Subsection 6.11.1 Heegner points on rank 1 curves

The fun of the subject seems to me to be in the examples.

―Gross - Letter to Birch 1982

So let's do some examples of Heegner point computations, and see how Gross-Zagier gives us important information in a few ways.

Following the algorithm in Cohen, Number theory part I.

Fix an elliptic curve E(\QQ) of conductor N\text{,} we are interested in finding E(\QQ)\text{.} All elliptic curves over \QQ are now known to be modular and hence we may make use of the parameterisation

\begin{equation*} \phi_N \colon X_0(N) \hookrightarrow J_0(N) \twoheadrightarrow E\text{.} \end{equation*}

Over \CC the modular curve is classically

\begin{equation*} \mathcal H / \Gamma_0(N) \end{equation*}

and if E = E_f for f= \sum a_n q^n we have \Phi_w \colon \CC/\Lambda_E \to E(\CC)\text{.} Then the modular parameterisation comes down to

\begin{equation*} \phi(\tau) = \phi_w(z_\tau) = \phi_w\underbrace{\left( c\int_{i\infty}^\tau 2\pi i f(z) \diff z\right)}_{c\sum_{n=1}^\infty \frac{a_n}{n} q^n} \end{equation*}
\begin{equation*} \phi \colon X_0(N) \to \CC/\Lambda \text{.} \end{equation*}

So integrating the q-expansion of a modular form and plugging in \tau gives us the corresponding point in the complex uniformization of the curve because the Abel-Jacobi map is defined by integration.

Definition 6.11.1.

We have \tau \in \HH CM points if they satisfy an equation

\begin{equation*} A \tau ^2 + B'\tau + C = 0 \end{equation*}
\begin{equation*} A,B,C \in \ZZ \end{equation*}
\begin{equation*} \Delta (\tau ) = B^2 - 4AC \lt 0 \end{equation*}

when we choose

\begin{equation*} A \gt 0 \end{equation*}
\begin{equation*} (A,B,C) = 1 \end{equation*}

then

\begin{equation*} Ax^2 + Bxy + Cy^2 \end{equation*}

is the associated quadratic form.
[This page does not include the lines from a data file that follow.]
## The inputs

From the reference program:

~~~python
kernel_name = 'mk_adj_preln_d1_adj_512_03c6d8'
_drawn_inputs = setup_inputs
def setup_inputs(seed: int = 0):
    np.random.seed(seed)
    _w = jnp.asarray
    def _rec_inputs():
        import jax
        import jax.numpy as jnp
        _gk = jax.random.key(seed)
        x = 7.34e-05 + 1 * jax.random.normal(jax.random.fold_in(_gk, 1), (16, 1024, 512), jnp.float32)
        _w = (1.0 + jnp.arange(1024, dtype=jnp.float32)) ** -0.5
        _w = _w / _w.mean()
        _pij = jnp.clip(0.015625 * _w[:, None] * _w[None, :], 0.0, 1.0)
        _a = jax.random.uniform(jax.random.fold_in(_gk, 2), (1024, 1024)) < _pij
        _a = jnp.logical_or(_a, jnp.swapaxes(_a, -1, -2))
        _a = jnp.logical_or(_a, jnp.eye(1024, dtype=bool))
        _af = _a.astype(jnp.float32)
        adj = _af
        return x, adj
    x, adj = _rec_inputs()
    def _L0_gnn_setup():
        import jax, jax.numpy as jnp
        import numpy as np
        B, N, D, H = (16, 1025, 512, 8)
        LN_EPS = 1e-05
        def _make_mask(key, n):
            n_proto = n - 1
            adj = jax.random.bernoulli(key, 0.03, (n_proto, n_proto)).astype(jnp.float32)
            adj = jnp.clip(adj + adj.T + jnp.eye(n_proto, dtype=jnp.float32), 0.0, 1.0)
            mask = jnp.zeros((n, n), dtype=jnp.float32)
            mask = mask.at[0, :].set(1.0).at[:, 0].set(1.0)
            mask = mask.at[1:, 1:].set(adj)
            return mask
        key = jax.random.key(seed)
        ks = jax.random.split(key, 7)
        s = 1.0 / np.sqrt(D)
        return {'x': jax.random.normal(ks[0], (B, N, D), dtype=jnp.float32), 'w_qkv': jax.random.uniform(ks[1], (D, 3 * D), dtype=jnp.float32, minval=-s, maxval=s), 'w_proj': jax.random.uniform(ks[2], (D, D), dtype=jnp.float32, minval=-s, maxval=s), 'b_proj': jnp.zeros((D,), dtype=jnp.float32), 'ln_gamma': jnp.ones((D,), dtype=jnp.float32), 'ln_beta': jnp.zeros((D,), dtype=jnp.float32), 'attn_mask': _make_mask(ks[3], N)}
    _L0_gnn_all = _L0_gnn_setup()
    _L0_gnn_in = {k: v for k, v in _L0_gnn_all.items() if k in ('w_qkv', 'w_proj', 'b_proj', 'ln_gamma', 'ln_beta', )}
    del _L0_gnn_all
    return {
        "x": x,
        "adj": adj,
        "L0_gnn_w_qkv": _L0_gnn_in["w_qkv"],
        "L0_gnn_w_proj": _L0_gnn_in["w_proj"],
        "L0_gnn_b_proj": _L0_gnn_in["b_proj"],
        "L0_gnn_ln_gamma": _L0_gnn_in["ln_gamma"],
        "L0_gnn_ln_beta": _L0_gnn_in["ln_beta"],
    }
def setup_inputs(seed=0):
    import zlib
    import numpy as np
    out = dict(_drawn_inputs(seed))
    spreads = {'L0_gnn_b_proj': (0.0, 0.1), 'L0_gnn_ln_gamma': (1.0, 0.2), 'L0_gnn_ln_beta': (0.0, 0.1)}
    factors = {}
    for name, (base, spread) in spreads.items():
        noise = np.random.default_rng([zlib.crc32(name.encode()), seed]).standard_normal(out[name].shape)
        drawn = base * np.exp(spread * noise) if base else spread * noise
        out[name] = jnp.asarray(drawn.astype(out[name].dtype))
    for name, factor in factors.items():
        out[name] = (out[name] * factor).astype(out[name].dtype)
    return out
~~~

A Heegner point of level N is one for which

\begin{equation*} \Delta (N\tau ) = \Delta (\tau )\text{.} \end{equation*}

Proposition 8.6 .3 . Let \tau \in \mathcal{H} be a quadratic irrationality and let (A, B, C) be the quadratic form with discriminant D associated with \tau\text{.} Then \tau is a Heegner point of level N if and only if N | A and one of the following equivalent conditions is satisfied:

  1. \begin{equation*} \operatorname{gcd}(A / N, B, C N)=1 \end{equation*}
  2. \begin{equation*} \operatorname{gcd}(N, B, A C / N)=1 \end{equation*}
  3. There exists F \in \mathbb{Z} such that B^{2}-4 N F=D with \operatorname{gcd}(N, B, F)=1

Proposition 8.6.6. There is a one-to-one correspondence between on the one hand classes modulo \Gamma_{0}(N) of Heegner points of discriminant D and level N, and on the other hand, pairs (\beta,[\mathfrak{a})] where \beta \in \mathbb{Z} / 2 N \mathbb{Z} is such that b^{2} \equiv D(\bmod 4 N) for any lift b of \beta to \mathbb{Z}\text{,} and [\mathfrak{a} \in \Cl(K)] is an ideal class. The correspondence is as follows: if (\beta,[\mathfrak{a})] is as above, there exists a primitive quadratic form (A, B, C) whose class is equal to [a] and such that N | A and B \equiv \beta(\bmod 2 N), and the corresponding Heegner point is \tau=(-B+\sqrt{D}) /(2 A) . Conversely, if (A, B, C) is the quadratic form associated with a Heegner point \tau we take \beta=B mod 2 N and \mathfrak{a}=\mathbb{Z}+\tau \mathbb{Z}\text{.}

The action of Galois (via the main theorem of CM) shows that the image \phi (\tau ) is defined over H the hilbert class field of K\text{.} To get back down to K we take traces

\begin{equation*} P=\sum_{\sigma \in \operatorname{Gal}(H / K)} \varphi((\beta,[\mathfrak{a}]))^{\sigma}=\sum_{[\mathfrak{b}] \in \Cl(K)} \varphi\left(\left(\beta,\left[\mathfrak{a} \mathfrak{b}^{-1}\right]\right)\right)=\sum_{[\mathfrak{b}] \in \Cl(K)} \varphi((\beta,[\mathfrak{b}])) \end{equation*}

Lemma 8.6.8. If \varepsilon=-1\text{,} then in fact P \in E(\mathbb{Q}) Proof. Indeed, it is easy to see that \varepsilon=-1 is equivalent to saying that \varphi \circ W=\varphi, so that

\begin{equation*} \varphi((\beta,[\mathfrak{b}]))=\overline{\varphi(W(\beta,[\mathfrak{b}]))}=\overline{\varphi\left(\left(-\beta,\left[\ideal b \mathfrak{n}^{-1}\right]\right)\right)}=\varphi\left(\left(\beta,\left[\mathfrak{b}^{-1} \mathfrak{n}\right]\right)\right) \end{equation*}

hence

\begin{equation*} \begin{aligned} \bar{P}=\amp \sum_{[\mathfrak{b}] \in \Cl(K)} \varphi\left(\left(\beta,\left[\mathfrak{b}^{-1} \mathfrak{n}\right]\right)\right)=\sum_{[\mathfrak{b}] \in Cl(K)} \varphi((\beta,[\mathfrak{b}]))=P \end{aligned} \end{equation*}

so by Galois theory once again we deduce that P \in E(\mathbb{Q})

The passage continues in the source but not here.